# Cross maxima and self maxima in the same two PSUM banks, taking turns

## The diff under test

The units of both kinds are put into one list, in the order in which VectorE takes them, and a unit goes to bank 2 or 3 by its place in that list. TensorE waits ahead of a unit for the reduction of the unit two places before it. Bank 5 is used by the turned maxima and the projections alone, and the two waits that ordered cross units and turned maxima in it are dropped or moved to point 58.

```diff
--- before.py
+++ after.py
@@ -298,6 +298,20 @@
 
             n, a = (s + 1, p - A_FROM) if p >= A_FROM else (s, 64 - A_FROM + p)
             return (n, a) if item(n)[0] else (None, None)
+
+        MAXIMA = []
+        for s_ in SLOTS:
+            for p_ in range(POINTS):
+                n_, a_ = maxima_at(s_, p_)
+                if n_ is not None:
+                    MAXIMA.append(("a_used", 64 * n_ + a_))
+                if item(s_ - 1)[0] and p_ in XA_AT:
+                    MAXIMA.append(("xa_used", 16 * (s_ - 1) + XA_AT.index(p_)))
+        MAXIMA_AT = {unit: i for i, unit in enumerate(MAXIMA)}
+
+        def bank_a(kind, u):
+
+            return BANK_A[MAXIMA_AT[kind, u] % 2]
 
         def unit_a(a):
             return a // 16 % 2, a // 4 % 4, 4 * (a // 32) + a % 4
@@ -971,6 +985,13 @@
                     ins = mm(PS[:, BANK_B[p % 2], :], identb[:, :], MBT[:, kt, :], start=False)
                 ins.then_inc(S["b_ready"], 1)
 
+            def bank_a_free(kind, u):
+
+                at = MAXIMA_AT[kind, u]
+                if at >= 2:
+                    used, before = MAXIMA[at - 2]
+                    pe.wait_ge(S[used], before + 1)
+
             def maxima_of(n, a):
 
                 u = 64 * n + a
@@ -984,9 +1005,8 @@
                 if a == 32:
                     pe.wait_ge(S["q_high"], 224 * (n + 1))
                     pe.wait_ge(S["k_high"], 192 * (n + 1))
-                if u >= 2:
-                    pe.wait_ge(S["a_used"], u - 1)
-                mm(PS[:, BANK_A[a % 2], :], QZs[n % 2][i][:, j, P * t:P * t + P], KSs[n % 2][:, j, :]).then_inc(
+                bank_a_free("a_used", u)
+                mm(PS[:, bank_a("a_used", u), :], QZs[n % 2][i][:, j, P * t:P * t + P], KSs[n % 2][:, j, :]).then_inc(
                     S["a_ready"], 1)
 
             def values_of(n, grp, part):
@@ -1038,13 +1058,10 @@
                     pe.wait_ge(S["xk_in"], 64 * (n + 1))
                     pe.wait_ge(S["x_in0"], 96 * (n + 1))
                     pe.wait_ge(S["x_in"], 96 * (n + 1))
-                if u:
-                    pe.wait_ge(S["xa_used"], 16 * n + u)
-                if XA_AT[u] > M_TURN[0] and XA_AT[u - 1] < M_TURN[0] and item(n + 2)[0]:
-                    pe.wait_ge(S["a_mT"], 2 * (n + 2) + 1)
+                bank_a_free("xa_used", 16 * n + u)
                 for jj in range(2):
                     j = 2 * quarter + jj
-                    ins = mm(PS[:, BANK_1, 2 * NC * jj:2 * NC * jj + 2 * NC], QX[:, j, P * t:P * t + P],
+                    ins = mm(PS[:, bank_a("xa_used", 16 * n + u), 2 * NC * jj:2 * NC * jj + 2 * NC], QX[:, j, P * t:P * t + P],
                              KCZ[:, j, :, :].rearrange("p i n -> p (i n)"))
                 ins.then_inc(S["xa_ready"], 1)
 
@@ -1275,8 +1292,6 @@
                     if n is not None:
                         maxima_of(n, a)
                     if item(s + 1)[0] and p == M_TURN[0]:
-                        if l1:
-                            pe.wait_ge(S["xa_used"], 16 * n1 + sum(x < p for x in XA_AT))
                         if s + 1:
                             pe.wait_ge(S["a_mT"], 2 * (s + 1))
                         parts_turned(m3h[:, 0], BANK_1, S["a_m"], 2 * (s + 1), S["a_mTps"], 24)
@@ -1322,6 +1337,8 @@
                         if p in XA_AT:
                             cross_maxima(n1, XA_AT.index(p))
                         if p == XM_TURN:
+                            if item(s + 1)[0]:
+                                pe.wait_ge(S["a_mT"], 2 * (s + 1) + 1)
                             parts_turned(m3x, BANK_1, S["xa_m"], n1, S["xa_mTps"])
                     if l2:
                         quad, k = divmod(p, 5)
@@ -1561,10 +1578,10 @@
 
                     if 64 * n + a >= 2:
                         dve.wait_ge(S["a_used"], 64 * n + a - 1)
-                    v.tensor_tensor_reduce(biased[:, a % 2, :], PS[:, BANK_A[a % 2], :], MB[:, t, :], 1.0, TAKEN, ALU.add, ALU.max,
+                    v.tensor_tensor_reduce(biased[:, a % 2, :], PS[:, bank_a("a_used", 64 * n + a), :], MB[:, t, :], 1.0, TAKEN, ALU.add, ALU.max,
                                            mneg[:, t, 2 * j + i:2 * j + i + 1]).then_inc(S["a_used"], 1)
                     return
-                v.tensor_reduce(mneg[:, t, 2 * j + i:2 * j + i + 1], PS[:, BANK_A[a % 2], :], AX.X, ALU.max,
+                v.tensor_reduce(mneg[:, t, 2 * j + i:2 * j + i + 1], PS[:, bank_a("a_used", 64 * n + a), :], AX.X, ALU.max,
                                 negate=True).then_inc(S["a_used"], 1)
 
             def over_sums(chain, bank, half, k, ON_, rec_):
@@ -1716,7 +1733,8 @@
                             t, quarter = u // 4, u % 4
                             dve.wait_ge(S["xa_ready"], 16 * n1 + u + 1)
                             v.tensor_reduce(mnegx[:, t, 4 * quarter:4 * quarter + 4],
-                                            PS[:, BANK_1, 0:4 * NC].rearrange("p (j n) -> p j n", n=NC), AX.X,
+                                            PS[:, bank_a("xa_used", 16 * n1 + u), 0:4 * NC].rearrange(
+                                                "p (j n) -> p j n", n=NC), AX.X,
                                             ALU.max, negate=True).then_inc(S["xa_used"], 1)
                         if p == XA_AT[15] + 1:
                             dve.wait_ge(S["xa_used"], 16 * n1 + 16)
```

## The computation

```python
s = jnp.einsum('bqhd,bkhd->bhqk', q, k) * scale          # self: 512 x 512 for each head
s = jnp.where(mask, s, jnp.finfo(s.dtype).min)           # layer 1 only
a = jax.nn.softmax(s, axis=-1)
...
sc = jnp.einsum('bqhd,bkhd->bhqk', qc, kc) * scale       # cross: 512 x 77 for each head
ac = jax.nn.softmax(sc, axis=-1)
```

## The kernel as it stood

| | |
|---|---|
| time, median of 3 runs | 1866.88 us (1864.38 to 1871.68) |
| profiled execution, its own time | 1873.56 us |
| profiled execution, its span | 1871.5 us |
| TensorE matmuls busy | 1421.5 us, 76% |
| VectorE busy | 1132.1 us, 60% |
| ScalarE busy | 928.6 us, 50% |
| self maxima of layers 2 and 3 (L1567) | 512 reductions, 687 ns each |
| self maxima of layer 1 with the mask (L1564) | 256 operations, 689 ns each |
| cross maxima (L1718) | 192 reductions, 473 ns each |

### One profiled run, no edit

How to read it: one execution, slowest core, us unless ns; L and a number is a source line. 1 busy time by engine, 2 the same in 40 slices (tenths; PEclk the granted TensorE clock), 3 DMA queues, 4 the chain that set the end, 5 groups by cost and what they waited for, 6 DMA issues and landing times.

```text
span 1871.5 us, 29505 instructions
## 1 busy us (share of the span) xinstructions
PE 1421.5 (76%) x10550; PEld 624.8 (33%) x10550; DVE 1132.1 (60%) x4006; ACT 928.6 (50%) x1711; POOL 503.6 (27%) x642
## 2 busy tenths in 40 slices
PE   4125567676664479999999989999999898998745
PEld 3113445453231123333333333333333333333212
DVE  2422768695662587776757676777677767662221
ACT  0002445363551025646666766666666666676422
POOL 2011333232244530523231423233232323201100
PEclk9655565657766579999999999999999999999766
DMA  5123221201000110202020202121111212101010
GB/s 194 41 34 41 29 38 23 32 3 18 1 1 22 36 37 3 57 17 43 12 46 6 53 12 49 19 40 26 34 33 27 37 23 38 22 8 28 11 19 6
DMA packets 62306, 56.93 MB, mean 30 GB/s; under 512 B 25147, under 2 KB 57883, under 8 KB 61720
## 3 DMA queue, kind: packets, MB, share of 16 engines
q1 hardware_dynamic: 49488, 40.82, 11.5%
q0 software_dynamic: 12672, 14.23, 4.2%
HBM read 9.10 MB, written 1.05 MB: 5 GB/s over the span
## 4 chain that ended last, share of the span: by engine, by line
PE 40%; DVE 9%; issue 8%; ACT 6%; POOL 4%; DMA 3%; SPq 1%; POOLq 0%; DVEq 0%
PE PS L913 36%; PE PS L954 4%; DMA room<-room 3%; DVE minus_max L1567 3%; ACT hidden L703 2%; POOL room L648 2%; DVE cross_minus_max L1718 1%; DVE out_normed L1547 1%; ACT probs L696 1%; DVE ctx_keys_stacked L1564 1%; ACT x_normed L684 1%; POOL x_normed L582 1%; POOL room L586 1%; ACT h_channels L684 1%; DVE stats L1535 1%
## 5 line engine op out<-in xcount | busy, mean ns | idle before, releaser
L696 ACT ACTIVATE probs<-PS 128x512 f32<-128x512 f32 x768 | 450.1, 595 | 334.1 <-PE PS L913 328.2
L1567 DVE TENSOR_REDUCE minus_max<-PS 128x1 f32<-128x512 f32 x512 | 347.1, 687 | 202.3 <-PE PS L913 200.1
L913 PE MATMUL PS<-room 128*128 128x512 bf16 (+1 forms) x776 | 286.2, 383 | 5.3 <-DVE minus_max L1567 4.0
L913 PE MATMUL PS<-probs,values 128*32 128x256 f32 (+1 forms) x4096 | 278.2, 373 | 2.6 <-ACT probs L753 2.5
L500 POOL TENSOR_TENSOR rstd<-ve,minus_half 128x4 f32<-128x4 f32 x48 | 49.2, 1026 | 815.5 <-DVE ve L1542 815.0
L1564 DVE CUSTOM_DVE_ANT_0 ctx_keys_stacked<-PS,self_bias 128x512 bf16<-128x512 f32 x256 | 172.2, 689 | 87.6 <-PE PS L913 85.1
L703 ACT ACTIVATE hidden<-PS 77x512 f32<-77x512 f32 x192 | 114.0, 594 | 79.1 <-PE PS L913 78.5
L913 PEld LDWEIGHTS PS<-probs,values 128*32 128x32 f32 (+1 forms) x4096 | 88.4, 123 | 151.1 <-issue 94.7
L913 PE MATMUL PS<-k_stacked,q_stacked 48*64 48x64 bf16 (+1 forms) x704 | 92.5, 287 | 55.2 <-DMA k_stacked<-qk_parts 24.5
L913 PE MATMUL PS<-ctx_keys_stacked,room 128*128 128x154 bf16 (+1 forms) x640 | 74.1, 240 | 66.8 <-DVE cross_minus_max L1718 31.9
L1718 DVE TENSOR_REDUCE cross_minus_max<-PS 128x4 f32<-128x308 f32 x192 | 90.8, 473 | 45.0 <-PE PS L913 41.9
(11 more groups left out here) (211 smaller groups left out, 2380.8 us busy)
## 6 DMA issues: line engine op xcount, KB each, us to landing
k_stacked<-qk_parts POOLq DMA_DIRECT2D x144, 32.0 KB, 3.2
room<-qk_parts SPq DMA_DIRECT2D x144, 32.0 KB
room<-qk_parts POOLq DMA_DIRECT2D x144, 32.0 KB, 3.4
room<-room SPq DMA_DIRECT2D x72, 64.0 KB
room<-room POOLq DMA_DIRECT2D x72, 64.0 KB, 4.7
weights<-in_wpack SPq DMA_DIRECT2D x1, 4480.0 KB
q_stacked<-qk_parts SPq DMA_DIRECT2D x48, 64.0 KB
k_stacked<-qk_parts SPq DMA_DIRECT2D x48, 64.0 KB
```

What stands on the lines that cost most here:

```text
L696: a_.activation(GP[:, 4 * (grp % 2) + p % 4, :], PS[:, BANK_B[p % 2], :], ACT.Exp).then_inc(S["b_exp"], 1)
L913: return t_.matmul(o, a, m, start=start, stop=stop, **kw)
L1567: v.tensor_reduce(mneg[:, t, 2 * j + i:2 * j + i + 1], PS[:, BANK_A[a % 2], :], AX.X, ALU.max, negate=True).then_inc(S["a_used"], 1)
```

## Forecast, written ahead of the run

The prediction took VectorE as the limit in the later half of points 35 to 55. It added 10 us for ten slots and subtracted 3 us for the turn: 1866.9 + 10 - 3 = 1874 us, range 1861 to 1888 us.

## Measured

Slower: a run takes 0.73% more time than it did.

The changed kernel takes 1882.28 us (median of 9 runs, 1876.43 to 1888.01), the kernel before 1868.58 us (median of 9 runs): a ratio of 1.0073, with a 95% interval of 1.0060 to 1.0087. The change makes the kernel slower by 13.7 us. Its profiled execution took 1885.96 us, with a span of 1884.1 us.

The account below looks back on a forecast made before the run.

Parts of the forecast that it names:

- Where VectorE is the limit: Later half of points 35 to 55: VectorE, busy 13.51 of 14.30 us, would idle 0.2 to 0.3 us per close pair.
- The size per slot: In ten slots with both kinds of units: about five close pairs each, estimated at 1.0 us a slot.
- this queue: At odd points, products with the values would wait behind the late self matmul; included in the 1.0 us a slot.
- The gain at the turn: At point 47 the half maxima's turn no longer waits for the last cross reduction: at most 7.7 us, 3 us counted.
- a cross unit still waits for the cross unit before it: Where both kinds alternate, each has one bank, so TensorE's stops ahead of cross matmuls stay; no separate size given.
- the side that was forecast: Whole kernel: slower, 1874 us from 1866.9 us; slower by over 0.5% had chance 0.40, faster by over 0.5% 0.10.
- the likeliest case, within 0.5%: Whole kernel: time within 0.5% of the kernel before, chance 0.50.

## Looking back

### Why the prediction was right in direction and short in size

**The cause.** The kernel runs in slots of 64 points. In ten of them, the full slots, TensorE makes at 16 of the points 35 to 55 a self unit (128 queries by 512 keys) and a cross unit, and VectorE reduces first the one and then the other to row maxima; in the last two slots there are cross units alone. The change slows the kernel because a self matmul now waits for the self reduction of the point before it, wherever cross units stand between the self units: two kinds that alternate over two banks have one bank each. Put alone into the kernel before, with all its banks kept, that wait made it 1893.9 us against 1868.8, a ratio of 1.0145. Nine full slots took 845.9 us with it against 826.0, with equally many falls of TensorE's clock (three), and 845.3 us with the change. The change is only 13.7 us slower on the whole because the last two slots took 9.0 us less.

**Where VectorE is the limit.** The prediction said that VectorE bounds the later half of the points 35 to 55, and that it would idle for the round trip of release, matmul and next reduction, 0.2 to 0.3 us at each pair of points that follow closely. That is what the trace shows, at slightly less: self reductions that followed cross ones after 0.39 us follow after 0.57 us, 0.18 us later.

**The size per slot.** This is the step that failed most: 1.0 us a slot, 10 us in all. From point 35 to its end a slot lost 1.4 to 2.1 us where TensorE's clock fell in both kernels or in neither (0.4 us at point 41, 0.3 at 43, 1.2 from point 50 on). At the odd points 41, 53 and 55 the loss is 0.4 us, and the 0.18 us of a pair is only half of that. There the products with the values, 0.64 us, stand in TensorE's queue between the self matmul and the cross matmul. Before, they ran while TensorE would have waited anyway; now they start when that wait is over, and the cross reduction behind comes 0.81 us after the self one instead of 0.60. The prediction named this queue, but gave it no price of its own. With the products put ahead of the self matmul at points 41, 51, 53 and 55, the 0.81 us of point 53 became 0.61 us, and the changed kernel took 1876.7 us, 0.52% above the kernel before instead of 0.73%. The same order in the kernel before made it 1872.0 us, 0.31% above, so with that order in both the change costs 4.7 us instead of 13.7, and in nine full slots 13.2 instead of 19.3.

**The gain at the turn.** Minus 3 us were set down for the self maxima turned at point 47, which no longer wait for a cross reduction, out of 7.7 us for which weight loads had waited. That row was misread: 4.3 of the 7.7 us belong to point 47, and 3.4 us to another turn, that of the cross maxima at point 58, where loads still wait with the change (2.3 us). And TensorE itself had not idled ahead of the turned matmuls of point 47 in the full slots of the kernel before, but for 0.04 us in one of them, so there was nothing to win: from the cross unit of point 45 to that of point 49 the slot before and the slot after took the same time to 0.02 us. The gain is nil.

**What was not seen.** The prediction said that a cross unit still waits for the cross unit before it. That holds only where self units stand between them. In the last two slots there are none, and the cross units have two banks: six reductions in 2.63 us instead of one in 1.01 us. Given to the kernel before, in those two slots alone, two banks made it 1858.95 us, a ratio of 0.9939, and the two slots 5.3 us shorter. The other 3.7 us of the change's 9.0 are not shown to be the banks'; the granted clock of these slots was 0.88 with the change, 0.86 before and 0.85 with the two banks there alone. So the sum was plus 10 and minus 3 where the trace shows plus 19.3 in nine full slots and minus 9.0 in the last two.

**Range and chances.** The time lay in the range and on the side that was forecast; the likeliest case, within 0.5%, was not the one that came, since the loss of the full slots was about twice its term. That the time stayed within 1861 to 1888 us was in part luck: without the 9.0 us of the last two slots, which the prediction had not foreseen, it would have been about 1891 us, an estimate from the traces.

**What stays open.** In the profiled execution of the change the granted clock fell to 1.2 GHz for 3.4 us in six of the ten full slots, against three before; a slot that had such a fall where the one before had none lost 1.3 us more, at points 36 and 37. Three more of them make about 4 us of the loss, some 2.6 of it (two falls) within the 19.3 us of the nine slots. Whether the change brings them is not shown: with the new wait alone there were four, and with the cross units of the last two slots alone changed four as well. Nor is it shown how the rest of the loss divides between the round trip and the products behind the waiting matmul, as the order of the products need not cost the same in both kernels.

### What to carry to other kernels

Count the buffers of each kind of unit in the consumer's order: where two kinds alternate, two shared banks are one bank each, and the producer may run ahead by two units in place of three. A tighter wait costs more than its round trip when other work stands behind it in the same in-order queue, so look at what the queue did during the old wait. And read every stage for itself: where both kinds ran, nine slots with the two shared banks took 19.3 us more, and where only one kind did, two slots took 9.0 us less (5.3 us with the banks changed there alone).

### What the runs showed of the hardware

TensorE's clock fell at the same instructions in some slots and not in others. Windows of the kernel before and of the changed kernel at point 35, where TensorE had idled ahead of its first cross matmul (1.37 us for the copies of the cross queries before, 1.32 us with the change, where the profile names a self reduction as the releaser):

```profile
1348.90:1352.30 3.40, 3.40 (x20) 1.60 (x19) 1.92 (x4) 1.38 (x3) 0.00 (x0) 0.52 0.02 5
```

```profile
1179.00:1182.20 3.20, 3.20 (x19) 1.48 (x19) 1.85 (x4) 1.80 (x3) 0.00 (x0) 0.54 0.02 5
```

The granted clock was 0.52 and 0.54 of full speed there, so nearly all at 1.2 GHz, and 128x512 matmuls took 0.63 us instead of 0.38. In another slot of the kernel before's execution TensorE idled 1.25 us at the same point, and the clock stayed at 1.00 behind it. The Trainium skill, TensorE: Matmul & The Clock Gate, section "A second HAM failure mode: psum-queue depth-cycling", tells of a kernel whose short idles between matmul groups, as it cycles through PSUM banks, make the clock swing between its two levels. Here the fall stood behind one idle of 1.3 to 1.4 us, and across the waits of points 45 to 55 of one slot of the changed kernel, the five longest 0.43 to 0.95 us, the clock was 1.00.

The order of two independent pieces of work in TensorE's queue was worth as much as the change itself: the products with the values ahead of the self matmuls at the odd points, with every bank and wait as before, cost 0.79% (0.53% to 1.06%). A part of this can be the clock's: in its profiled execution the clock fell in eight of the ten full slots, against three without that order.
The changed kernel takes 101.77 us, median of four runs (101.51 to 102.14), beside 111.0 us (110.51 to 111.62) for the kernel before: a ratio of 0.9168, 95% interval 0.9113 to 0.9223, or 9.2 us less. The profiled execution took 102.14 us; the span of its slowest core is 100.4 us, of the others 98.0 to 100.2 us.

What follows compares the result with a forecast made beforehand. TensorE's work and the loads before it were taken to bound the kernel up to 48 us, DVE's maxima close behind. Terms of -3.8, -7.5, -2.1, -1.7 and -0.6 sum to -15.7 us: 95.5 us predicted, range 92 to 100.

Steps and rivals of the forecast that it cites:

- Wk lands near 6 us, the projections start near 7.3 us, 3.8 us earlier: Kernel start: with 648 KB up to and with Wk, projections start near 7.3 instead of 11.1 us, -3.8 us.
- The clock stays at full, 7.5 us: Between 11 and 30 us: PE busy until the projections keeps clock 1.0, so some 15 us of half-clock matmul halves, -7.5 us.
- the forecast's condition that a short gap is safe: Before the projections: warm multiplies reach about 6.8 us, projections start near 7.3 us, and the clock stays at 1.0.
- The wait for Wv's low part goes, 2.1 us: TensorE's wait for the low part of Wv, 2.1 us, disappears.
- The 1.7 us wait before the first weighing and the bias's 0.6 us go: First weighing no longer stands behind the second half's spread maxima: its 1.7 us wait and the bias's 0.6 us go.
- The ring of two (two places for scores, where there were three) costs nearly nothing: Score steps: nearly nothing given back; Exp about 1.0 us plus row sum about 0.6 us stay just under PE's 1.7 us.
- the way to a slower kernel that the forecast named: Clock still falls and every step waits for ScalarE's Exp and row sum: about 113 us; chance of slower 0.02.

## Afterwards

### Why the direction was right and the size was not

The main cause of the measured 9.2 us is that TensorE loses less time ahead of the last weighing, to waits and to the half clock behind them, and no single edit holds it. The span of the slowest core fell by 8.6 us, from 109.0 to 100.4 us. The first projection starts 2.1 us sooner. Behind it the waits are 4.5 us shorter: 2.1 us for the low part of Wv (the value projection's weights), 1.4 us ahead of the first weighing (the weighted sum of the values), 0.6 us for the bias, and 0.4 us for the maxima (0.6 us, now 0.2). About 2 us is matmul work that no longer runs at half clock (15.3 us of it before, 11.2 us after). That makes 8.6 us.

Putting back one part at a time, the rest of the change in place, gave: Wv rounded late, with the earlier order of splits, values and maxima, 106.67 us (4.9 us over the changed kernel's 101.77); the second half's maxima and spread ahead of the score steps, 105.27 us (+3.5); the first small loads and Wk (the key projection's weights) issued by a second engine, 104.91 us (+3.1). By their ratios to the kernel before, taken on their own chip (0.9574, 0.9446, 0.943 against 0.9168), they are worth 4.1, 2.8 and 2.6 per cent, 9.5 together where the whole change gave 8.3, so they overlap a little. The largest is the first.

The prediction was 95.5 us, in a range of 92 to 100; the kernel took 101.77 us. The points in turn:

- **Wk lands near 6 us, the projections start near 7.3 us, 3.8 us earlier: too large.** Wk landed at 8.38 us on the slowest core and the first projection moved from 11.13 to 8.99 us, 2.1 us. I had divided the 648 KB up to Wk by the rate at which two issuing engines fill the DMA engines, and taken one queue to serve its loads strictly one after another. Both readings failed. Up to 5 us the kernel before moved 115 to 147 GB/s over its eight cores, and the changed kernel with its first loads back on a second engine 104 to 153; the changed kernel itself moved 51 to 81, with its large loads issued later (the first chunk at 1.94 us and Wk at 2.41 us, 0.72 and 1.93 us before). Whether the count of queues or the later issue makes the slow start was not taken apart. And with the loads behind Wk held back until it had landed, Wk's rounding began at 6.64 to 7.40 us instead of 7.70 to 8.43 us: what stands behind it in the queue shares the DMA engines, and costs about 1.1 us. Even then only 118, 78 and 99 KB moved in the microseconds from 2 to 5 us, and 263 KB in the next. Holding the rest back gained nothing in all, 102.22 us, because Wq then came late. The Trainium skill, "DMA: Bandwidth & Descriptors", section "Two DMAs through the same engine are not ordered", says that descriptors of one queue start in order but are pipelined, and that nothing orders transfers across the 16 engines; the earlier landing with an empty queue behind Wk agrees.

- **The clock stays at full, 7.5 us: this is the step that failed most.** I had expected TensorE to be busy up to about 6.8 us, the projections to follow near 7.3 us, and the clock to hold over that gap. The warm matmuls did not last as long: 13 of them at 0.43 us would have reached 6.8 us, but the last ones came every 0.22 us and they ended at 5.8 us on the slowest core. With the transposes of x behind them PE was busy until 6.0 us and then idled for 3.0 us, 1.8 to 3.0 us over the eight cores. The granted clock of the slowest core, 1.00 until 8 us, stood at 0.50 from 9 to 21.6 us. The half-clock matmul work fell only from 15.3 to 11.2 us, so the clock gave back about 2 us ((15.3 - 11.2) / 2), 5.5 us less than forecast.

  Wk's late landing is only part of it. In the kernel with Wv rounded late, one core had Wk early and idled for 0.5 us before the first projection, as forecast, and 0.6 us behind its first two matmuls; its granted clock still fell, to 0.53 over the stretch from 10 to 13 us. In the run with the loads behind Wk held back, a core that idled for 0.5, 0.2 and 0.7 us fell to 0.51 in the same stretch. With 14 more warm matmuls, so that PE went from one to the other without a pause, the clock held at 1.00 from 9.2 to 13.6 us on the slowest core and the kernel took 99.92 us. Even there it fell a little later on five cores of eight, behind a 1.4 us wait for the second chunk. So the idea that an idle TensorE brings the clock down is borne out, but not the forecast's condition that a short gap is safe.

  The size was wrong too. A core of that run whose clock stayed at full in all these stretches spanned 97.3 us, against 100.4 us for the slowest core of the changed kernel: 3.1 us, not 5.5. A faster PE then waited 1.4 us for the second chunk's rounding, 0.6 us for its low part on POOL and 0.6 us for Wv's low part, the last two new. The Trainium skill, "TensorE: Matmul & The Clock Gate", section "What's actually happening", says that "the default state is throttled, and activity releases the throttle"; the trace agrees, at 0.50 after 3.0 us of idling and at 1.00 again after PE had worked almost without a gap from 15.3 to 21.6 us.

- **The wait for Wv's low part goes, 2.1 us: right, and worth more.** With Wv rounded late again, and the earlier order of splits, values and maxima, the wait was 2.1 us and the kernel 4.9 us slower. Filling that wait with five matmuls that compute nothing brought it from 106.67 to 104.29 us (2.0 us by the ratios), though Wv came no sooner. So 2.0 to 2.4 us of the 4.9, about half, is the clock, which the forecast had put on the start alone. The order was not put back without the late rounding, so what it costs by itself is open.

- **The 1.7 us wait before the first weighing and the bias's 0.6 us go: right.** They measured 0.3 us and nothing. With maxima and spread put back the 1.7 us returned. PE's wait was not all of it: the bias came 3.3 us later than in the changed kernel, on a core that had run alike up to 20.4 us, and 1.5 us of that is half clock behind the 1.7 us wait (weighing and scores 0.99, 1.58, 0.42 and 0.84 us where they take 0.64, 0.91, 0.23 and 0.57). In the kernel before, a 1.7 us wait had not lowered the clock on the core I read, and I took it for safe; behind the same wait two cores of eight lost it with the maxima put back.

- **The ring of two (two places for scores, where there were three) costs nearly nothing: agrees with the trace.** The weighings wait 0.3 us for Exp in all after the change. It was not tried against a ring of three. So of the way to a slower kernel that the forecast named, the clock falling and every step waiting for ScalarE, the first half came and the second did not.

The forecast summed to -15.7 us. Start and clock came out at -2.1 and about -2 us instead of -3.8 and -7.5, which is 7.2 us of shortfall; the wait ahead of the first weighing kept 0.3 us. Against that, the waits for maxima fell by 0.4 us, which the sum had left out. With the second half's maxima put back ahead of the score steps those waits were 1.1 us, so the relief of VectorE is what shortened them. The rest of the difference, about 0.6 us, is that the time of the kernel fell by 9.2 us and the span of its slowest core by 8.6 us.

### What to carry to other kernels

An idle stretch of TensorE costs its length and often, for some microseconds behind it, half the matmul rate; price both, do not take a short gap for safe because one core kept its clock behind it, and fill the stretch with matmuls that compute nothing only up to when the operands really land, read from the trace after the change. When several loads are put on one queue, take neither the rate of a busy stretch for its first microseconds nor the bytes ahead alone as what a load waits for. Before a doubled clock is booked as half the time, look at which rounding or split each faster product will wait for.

------------------------

- The task -
The expected answer is an exact copy of the lines above, beginning at the line with "- this queue: At" and ending at the line with "### Why the prediction", with both ends in.

- Answer space -
- this queue: At odd points, products with the values would wait behind the late self matmul; included in the 1.0 us a slot.
- The gain at the turn: At point 47 the half maxima's turn no longer waits for the last cross reduction: at most 7.7 us, 3 us counted.
- a cross unit still waits for the cross unit before it: Where both kinds alternate, each has one bank, so TensorE's stops ahead of cross matmuls stay; no separate size given.
- the side that was forecast: Whole kernel: slower, 1874 us from 1866.9 us; slower by over 0.5% had chance 0.40, faster by over 0.5% 0.10.
- the likeliest case, within 0.5%: Whole kernel: time within 0.5% of the kernel before, chance 0.50.

## Looking back

### Why the prediction was right in direction and short in size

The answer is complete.